Business Recorder cited Mr Rune Stroem ADBs Country Director for Pakistan as saying that Asian Development Bank has projected Pakistans gross domestic product growth rate in 2009 financial year to be 2.8% that would increase to 4% in 2010.
The GDP growth rate forecast by the ADB is not in sync with those agreed between the government of Pakistan and the International Monetary Fund team in Dubai last month for 2009 fiscal year 2.5% which will automatically have repercussions on ADB forecast of other macroeconomic indicators including domestic revenue generation.
According to the ADB report, in Pakistan during 2008 financial year, a sharp deterioration in current account and escalating inflation led to a depletion of foreign exchange reserves. This, in turn, triggered a balance of payments crisis. The immediate threat to economic stability and the servicing of international debt obligations was overcome through a stabilization program backed by the International Monetary Fund.
During 2008 financial year, the economic situation deteriorated significantly after 5 years of respectable growth that averaged around seven percent. Aggravated by unprecedented oil and food price shocks in 2008 financial year, though the economy started having problems attracting inflows and its economic fundamentals worsened.
The resulting steep drawdown of reserves led policy makers to turn to the IMF for support for its stabilization program. The report states that growth dropped to 5.8% in 2008 financial year in Pakistan. Significant factors constraining growth have been the sharp decline in the growth of private investment resulting from political uncertainty, the worsening security situation and the impact of high international oil prices and frequent power shortages.
According to the report, growth in 2009 financial year is estimated to slow to 2.8% due to the impact of the global slowdown, tight demand management policies and the power deficit year. Growth in agriculture will improve with respect to that in the last fiscal but will remain moderate on account of high input costs including electricity, fertilizers and pesticides and pest attacks.

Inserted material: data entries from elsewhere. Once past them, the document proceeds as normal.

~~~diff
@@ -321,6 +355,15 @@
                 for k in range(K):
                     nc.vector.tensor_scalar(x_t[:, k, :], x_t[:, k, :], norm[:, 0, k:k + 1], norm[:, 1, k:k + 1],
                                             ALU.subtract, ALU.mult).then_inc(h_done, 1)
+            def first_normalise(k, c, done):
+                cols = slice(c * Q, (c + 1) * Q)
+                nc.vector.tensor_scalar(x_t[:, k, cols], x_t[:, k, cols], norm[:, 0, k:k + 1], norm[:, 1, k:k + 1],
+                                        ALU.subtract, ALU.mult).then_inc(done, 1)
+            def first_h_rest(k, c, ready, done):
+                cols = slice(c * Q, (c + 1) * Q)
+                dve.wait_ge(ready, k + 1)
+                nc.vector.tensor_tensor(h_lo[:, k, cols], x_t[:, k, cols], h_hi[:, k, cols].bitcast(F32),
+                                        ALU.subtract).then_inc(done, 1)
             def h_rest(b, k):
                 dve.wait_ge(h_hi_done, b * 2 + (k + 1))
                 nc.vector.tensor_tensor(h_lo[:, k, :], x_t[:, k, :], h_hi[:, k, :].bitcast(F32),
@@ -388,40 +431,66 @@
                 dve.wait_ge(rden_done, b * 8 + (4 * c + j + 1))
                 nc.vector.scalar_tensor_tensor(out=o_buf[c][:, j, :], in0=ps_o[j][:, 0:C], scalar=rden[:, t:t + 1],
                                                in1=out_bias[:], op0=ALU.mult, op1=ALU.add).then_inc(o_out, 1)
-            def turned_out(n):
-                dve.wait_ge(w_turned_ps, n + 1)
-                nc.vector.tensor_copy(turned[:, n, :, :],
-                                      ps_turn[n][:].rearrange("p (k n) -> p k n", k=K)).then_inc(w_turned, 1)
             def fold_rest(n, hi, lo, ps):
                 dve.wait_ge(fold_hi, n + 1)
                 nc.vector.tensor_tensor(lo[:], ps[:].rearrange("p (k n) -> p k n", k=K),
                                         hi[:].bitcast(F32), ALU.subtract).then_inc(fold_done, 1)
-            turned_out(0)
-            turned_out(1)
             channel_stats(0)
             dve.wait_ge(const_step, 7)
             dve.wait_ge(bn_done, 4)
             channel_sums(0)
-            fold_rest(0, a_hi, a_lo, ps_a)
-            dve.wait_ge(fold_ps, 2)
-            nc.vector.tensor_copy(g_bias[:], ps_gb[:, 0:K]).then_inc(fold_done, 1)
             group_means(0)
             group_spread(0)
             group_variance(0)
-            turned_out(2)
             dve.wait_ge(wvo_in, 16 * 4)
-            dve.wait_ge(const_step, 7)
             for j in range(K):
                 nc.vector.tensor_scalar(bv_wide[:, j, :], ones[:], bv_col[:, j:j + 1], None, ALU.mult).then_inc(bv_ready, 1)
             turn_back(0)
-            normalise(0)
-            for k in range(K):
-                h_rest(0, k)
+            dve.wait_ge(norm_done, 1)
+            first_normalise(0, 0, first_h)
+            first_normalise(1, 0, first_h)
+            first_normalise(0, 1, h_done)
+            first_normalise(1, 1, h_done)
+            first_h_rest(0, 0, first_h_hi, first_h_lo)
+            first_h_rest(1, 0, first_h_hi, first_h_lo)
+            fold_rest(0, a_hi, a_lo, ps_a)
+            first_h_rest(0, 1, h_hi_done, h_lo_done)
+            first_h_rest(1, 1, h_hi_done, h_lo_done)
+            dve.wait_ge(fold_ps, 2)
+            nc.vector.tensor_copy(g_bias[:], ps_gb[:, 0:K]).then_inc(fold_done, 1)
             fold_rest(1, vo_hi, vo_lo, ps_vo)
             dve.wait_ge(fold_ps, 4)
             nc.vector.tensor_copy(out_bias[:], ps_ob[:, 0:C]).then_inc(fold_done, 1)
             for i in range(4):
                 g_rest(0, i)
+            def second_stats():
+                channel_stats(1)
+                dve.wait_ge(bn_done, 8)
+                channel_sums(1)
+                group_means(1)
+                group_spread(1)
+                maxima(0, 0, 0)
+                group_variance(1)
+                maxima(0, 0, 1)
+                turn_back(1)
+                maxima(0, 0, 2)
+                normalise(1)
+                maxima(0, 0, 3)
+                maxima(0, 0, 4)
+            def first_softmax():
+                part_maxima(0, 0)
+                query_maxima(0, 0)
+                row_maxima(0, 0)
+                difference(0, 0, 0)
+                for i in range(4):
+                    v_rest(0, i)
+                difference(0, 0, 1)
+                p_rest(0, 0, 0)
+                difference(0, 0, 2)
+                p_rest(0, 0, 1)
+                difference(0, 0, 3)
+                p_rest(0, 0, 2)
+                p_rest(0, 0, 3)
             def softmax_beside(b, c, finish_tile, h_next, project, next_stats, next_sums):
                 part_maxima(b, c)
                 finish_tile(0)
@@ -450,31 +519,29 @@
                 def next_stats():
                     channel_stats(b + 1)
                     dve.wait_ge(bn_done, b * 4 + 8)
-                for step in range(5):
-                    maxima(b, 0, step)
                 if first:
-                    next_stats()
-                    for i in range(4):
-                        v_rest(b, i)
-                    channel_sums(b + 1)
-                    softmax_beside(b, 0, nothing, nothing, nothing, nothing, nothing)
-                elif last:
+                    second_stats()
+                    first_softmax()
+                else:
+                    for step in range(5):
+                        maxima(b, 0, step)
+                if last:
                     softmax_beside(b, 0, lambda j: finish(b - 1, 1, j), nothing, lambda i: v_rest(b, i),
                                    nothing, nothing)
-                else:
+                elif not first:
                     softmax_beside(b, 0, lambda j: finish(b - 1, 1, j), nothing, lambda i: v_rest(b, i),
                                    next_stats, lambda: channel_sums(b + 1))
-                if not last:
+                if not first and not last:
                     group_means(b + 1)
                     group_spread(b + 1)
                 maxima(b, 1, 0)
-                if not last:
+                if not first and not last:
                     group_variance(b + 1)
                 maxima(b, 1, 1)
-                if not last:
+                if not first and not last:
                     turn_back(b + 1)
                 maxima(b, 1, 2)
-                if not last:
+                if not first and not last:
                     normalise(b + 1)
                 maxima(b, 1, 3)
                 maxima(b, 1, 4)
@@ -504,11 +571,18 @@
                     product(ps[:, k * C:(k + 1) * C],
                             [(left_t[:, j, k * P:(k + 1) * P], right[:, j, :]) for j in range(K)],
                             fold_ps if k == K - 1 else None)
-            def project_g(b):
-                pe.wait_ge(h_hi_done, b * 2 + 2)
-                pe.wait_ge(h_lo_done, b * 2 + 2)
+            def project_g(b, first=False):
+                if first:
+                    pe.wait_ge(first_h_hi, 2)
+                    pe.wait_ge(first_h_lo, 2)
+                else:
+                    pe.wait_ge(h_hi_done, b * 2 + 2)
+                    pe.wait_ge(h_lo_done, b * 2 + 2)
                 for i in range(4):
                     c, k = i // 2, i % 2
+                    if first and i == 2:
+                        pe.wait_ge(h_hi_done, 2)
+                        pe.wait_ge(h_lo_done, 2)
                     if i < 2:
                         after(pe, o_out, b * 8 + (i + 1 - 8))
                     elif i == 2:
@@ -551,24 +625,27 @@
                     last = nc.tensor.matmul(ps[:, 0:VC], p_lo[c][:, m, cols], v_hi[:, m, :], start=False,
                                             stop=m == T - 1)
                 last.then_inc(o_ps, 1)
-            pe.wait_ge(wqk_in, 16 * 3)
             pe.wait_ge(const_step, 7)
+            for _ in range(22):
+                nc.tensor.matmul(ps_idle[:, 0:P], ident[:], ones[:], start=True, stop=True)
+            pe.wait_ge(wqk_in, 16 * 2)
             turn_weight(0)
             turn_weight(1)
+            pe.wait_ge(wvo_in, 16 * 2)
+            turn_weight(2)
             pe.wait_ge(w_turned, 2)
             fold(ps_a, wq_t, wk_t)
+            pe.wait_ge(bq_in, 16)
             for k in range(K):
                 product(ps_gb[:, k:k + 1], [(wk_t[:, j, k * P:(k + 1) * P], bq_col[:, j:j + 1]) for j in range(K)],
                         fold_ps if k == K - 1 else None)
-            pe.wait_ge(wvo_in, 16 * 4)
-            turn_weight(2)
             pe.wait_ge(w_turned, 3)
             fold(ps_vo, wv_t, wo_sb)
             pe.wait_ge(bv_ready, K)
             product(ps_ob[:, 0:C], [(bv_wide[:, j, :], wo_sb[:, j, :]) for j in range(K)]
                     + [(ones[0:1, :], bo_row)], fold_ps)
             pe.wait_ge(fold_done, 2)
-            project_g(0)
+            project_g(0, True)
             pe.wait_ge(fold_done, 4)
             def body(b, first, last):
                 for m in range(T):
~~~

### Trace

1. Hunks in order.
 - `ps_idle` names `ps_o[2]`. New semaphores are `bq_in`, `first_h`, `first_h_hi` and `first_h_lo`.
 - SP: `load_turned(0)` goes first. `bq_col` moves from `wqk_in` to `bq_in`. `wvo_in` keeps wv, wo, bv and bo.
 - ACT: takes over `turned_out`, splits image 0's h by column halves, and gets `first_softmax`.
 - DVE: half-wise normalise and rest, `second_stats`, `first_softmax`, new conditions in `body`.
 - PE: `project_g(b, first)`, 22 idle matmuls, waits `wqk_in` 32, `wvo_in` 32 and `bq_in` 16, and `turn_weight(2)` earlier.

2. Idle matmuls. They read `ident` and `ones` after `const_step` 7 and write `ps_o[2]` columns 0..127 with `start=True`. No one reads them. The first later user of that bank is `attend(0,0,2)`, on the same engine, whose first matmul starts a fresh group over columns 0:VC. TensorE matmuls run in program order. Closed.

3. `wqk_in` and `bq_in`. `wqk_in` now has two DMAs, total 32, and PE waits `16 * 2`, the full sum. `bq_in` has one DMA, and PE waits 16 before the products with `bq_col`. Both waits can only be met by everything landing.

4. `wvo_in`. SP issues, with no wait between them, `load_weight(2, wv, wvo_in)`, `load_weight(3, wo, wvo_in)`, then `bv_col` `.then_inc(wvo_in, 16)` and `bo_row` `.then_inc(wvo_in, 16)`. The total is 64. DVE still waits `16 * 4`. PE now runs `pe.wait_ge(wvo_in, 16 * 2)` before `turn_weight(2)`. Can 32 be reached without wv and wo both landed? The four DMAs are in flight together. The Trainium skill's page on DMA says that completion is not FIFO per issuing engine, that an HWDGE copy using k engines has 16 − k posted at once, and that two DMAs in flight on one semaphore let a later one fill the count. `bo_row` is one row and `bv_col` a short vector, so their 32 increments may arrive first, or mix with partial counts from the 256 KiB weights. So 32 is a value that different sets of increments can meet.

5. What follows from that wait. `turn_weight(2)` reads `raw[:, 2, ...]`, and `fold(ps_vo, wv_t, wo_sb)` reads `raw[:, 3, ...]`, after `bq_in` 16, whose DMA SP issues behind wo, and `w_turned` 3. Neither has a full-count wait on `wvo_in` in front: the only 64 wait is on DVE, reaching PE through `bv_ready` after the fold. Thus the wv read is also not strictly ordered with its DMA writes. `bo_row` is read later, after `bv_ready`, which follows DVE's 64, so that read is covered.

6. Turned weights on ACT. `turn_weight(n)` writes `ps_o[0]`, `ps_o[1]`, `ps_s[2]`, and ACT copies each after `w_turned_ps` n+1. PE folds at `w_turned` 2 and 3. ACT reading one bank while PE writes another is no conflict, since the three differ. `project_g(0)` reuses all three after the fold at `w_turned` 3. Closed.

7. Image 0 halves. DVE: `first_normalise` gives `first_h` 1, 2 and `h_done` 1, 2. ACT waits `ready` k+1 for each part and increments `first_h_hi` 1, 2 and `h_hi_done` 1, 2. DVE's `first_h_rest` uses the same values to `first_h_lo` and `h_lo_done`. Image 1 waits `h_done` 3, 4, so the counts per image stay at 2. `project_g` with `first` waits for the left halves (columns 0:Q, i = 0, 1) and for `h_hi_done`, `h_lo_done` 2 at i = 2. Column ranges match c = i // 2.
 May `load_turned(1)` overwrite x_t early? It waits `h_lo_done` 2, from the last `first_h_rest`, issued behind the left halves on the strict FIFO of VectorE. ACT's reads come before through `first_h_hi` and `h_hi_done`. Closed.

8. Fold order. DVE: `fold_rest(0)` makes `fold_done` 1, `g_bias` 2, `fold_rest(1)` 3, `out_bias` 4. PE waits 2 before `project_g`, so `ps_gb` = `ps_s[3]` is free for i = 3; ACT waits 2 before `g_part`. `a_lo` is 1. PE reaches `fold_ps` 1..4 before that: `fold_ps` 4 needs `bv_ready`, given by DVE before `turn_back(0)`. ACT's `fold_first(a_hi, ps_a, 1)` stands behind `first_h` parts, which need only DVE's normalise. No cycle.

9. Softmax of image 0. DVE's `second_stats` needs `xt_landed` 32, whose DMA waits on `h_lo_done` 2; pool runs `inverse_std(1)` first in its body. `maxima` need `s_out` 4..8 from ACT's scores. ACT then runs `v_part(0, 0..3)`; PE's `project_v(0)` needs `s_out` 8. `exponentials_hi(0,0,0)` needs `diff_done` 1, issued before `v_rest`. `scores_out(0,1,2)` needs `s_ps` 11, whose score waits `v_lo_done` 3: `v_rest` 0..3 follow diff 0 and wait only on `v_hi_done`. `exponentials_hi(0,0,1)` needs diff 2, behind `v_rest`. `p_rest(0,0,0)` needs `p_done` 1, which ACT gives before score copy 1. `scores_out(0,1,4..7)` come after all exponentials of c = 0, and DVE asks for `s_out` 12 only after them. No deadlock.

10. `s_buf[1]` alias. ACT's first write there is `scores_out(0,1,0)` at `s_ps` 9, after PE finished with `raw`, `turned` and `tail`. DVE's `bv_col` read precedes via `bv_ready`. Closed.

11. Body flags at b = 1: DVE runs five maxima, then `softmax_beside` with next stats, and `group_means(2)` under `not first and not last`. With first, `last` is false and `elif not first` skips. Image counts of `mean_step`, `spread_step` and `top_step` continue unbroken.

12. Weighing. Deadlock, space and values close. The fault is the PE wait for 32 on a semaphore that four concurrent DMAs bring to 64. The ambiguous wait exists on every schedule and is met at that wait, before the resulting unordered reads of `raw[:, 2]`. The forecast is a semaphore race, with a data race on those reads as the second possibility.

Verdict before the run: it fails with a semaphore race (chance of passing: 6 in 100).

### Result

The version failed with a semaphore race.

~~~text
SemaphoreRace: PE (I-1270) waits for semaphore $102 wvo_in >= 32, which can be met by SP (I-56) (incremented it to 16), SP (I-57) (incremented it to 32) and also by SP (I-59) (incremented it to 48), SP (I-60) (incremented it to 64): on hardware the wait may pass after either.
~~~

The GDP growth is expected to improve to 4.0% in 2010 financial year. The expansion will come from greater stability in economic fundamentals, improved financial inflows resulting from gradual easing of global credit conditions that will help revive investment. The report maintains that the fiscal deficit is expected to decline in 2009 financial year, as the government removes or reduces subsidies and rationalizes development expenditure while in 2010 financial year, the fiscal deficit is projected to go down further to 3.4% of GDP as ongoing tax administration and policy reforms start to make themselves felt in greater generation of revenue and as expenditure is streamlined. The economy needs to develop infrastructure and invest in health and education. Deficit spending can be carried out judiciously and it need not be inflationary because the economy is very far from full employment.